◆ DATA RECORDS ◆
⟨

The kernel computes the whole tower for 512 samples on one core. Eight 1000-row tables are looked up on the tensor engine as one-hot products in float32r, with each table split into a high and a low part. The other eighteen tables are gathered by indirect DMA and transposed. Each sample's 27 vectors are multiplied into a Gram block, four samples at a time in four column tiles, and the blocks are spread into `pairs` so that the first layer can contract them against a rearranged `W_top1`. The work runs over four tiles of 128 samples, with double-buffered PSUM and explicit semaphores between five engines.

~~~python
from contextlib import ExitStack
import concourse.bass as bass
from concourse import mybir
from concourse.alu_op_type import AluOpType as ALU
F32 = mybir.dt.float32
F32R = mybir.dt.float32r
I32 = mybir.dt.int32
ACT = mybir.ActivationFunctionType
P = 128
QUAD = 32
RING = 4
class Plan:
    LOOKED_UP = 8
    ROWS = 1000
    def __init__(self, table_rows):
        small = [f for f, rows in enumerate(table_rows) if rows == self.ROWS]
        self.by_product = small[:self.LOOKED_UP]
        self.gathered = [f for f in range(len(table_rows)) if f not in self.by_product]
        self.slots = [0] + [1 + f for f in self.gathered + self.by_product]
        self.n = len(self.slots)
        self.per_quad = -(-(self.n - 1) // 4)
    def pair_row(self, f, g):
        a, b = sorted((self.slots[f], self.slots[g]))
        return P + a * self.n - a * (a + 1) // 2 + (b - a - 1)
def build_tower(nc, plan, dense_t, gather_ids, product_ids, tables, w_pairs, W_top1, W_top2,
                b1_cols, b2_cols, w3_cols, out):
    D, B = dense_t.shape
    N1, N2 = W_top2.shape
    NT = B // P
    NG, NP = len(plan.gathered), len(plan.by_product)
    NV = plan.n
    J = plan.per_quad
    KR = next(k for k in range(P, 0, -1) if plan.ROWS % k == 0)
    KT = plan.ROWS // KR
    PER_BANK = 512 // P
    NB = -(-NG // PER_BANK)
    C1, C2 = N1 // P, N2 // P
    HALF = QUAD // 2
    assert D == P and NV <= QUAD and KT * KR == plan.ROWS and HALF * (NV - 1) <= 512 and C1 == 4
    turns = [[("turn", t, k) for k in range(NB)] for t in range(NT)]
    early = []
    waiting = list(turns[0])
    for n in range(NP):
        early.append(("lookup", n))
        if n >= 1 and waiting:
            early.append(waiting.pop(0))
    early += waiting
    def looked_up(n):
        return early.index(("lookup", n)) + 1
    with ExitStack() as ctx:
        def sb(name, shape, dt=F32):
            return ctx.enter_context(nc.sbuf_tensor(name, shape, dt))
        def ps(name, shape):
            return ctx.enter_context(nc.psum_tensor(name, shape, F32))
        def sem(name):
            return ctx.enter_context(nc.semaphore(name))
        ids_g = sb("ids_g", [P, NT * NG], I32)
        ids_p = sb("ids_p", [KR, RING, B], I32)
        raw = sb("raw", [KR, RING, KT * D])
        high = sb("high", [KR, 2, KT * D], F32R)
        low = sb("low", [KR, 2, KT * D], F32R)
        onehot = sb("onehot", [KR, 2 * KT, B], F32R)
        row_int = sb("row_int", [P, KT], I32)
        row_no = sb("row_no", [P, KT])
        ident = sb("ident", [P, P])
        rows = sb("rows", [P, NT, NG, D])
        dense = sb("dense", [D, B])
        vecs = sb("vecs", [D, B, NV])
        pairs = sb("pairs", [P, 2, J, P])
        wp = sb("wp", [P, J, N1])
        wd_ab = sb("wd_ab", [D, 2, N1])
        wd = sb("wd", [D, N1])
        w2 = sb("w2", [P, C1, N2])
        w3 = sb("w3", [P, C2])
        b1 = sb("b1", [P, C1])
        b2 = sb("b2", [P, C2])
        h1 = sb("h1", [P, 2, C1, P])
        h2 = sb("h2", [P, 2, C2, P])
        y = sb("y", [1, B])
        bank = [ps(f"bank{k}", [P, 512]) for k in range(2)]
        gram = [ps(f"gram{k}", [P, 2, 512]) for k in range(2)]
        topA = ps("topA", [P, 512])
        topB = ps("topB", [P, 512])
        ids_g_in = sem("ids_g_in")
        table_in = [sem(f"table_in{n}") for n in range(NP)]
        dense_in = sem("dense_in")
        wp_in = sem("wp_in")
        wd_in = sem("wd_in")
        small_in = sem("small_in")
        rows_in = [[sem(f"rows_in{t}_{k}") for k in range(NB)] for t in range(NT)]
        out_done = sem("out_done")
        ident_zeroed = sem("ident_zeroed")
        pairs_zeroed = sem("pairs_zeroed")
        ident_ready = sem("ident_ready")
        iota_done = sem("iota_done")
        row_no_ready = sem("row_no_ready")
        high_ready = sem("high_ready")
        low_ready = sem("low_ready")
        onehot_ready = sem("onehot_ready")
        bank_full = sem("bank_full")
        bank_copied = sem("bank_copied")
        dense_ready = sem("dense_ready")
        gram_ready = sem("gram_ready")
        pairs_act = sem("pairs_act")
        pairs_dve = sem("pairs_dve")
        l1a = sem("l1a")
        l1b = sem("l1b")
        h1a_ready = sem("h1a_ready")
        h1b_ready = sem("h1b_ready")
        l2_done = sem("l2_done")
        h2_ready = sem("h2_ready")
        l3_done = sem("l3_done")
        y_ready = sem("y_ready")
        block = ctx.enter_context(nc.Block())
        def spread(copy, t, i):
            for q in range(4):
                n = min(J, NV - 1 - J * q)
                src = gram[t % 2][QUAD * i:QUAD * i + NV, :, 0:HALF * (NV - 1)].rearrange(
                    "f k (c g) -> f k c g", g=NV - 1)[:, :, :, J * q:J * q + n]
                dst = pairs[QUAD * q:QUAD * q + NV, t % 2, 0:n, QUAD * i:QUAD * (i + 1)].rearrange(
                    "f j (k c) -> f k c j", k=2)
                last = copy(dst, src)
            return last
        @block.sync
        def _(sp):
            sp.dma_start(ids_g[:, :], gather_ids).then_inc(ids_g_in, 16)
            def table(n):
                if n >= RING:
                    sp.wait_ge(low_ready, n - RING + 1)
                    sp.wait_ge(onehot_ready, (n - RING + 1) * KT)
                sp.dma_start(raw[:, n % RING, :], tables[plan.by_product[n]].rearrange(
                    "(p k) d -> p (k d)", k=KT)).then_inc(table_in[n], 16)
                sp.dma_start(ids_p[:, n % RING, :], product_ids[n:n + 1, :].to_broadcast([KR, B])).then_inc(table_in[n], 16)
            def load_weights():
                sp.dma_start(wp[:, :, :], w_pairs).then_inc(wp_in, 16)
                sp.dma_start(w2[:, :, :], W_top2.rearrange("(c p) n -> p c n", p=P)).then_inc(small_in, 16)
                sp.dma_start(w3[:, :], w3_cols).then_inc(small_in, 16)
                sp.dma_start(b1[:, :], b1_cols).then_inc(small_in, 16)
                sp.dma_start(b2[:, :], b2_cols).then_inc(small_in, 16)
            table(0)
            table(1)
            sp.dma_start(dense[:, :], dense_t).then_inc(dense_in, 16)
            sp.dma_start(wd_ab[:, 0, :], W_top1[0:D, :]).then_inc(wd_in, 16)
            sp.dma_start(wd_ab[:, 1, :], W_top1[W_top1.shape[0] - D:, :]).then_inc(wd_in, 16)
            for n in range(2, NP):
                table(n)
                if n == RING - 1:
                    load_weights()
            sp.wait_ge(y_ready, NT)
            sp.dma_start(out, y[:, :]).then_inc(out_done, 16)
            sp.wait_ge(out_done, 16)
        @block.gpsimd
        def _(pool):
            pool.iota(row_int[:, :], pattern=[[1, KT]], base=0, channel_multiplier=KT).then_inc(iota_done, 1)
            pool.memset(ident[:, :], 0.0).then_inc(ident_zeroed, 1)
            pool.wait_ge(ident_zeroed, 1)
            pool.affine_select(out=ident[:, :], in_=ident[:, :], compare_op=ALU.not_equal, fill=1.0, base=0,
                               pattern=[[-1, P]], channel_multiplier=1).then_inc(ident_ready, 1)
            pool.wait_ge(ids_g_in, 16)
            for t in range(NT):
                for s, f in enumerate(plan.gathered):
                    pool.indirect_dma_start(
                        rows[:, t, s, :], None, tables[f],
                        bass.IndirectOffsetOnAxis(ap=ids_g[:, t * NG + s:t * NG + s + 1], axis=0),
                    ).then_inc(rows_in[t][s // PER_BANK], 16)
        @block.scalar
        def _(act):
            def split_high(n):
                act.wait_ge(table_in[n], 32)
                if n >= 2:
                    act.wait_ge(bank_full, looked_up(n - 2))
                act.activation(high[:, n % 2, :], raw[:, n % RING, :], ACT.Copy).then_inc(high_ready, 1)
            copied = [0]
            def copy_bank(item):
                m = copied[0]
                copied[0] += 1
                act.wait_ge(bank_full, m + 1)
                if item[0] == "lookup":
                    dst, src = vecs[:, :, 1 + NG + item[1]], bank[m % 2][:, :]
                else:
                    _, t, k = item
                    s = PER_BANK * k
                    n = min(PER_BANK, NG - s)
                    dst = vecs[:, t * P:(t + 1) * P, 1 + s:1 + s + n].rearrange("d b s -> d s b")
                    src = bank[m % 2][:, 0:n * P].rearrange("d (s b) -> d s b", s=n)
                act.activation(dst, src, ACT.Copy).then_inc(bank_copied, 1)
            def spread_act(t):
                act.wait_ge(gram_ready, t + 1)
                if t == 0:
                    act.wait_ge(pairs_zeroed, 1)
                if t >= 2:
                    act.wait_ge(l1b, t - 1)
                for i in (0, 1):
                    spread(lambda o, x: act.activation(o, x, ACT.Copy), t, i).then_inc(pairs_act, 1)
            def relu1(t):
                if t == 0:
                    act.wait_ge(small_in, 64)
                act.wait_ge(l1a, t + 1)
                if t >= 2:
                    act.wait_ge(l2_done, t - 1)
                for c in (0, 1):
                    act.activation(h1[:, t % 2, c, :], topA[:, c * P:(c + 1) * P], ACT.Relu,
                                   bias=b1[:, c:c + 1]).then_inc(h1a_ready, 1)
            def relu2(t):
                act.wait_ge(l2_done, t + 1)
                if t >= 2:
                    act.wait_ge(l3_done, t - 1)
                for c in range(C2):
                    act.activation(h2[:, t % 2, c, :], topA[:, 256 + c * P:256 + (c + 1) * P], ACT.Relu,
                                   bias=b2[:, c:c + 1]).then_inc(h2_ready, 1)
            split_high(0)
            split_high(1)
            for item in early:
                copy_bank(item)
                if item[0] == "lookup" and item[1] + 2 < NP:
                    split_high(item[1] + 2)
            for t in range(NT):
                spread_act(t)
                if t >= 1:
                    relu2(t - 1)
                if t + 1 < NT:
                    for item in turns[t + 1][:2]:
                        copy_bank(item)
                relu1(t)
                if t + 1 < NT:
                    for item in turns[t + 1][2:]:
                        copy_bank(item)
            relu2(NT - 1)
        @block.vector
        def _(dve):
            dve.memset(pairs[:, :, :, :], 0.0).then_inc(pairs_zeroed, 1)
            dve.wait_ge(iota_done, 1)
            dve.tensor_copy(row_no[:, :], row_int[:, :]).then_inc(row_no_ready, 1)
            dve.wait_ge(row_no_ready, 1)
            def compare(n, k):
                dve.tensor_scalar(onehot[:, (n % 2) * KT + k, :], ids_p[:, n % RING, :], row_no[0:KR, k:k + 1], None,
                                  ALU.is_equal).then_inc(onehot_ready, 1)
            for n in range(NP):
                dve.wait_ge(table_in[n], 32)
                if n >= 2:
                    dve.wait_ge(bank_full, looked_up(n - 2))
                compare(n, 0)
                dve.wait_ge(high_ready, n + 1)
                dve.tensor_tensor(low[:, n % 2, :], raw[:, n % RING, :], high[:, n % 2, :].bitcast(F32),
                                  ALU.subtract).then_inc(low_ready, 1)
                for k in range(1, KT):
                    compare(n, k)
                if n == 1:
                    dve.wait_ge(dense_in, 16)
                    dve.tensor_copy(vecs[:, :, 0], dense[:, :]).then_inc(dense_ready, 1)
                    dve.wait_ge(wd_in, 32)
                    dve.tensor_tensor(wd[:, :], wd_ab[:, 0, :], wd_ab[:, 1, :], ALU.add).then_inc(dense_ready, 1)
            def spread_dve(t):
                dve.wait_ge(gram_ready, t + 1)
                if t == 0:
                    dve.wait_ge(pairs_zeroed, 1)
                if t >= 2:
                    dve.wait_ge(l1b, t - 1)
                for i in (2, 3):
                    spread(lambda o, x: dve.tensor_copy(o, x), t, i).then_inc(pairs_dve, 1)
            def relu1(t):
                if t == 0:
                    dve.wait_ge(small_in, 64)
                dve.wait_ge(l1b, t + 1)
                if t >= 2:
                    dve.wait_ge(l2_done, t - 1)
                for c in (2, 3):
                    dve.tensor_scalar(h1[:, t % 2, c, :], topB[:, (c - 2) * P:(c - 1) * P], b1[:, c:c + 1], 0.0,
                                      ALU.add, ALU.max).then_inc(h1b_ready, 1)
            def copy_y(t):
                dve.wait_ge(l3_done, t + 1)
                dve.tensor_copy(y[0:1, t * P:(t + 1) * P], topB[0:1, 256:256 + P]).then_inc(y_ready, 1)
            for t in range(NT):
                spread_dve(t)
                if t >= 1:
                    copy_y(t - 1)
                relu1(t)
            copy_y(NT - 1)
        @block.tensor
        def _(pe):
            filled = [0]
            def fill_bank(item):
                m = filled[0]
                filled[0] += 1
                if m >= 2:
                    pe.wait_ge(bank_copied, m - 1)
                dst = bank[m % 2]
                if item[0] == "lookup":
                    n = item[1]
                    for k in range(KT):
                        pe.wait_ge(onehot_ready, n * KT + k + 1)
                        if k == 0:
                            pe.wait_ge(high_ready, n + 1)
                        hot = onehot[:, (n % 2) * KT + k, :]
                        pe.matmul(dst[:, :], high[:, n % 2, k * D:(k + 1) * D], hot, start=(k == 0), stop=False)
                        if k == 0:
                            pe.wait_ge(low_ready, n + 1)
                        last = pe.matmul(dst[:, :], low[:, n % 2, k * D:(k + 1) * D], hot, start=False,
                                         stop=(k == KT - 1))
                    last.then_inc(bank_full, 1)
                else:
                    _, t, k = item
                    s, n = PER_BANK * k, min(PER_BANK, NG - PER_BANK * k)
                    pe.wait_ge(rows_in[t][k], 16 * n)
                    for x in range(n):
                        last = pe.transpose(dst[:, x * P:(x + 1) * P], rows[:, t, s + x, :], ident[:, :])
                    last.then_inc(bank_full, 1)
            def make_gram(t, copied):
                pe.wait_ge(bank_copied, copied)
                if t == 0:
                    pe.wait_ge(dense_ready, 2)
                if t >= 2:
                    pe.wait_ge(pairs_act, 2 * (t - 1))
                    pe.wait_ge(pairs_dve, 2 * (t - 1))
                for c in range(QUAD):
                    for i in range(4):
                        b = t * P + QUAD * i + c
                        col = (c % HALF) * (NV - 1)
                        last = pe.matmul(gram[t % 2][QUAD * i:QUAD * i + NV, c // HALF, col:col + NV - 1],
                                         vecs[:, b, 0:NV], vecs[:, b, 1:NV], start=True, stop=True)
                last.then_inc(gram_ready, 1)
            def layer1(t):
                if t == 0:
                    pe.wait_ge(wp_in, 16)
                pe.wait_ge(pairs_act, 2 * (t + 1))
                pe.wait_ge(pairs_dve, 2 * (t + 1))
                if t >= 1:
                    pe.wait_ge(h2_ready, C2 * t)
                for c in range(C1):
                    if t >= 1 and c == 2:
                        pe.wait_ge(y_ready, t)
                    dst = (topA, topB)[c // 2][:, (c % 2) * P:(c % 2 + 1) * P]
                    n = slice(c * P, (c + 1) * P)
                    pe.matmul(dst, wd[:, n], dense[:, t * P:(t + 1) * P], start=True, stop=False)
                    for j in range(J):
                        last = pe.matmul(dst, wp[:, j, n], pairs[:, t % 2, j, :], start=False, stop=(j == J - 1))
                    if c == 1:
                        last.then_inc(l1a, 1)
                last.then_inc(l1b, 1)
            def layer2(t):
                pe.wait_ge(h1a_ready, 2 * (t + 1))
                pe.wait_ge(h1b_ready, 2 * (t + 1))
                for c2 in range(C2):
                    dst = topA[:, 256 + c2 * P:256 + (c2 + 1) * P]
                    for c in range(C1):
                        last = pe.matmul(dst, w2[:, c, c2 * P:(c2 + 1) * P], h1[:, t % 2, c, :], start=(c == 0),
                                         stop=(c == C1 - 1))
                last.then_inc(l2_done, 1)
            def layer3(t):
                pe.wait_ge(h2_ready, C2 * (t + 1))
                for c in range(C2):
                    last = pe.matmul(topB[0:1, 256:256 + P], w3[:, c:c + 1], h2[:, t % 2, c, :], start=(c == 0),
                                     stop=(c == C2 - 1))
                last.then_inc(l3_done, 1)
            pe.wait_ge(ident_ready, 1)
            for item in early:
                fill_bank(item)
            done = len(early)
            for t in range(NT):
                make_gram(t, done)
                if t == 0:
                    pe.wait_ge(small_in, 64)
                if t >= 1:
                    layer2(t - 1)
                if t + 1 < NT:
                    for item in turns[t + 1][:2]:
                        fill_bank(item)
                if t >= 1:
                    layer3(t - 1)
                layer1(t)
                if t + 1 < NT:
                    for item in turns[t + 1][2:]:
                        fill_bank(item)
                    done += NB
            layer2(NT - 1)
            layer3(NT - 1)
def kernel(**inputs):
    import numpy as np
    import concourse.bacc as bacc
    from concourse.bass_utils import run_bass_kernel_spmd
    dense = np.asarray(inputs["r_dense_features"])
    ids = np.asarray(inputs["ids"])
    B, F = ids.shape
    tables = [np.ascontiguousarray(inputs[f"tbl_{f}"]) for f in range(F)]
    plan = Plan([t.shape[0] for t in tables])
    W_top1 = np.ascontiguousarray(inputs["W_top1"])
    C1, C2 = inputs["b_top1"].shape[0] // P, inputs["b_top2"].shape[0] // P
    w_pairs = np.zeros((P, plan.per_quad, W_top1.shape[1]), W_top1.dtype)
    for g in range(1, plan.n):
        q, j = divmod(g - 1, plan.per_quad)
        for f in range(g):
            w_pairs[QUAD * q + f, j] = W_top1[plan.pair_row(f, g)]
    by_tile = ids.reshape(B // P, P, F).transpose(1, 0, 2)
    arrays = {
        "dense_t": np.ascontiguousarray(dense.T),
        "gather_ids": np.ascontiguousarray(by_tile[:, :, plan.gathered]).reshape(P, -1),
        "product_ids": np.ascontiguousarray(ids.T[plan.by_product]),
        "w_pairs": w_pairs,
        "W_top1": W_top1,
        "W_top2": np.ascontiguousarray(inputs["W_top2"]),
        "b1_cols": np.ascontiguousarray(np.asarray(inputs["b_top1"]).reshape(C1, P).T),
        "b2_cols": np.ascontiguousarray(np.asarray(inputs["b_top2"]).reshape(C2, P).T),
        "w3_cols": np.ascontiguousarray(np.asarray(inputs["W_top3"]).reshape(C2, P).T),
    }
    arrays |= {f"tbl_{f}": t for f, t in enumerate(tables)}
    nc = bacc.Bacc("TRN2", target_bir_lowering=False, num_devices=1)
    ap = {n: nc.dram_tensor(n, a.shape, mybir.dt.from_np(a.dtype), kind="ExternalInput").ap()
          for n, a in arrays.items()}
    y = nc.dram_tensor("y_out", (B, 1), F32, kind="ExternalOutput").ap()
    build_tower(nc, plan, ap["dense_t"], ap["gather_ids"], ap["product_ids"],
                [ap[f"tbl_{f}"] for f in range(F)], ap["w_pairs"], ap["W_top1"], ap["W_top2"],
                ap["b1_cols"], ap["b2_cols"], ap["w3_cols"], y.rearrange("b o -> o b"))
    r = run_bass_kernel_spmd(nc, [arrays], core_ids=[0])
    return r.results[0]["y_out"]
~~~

⟩

◆ WORK ORDER ◆
Using the listing above, show every line that includes the string "append".

◆ WRITTEN ANSWER ◆
        early.append(("lookup", n))
            early.append(waiting.pop(0))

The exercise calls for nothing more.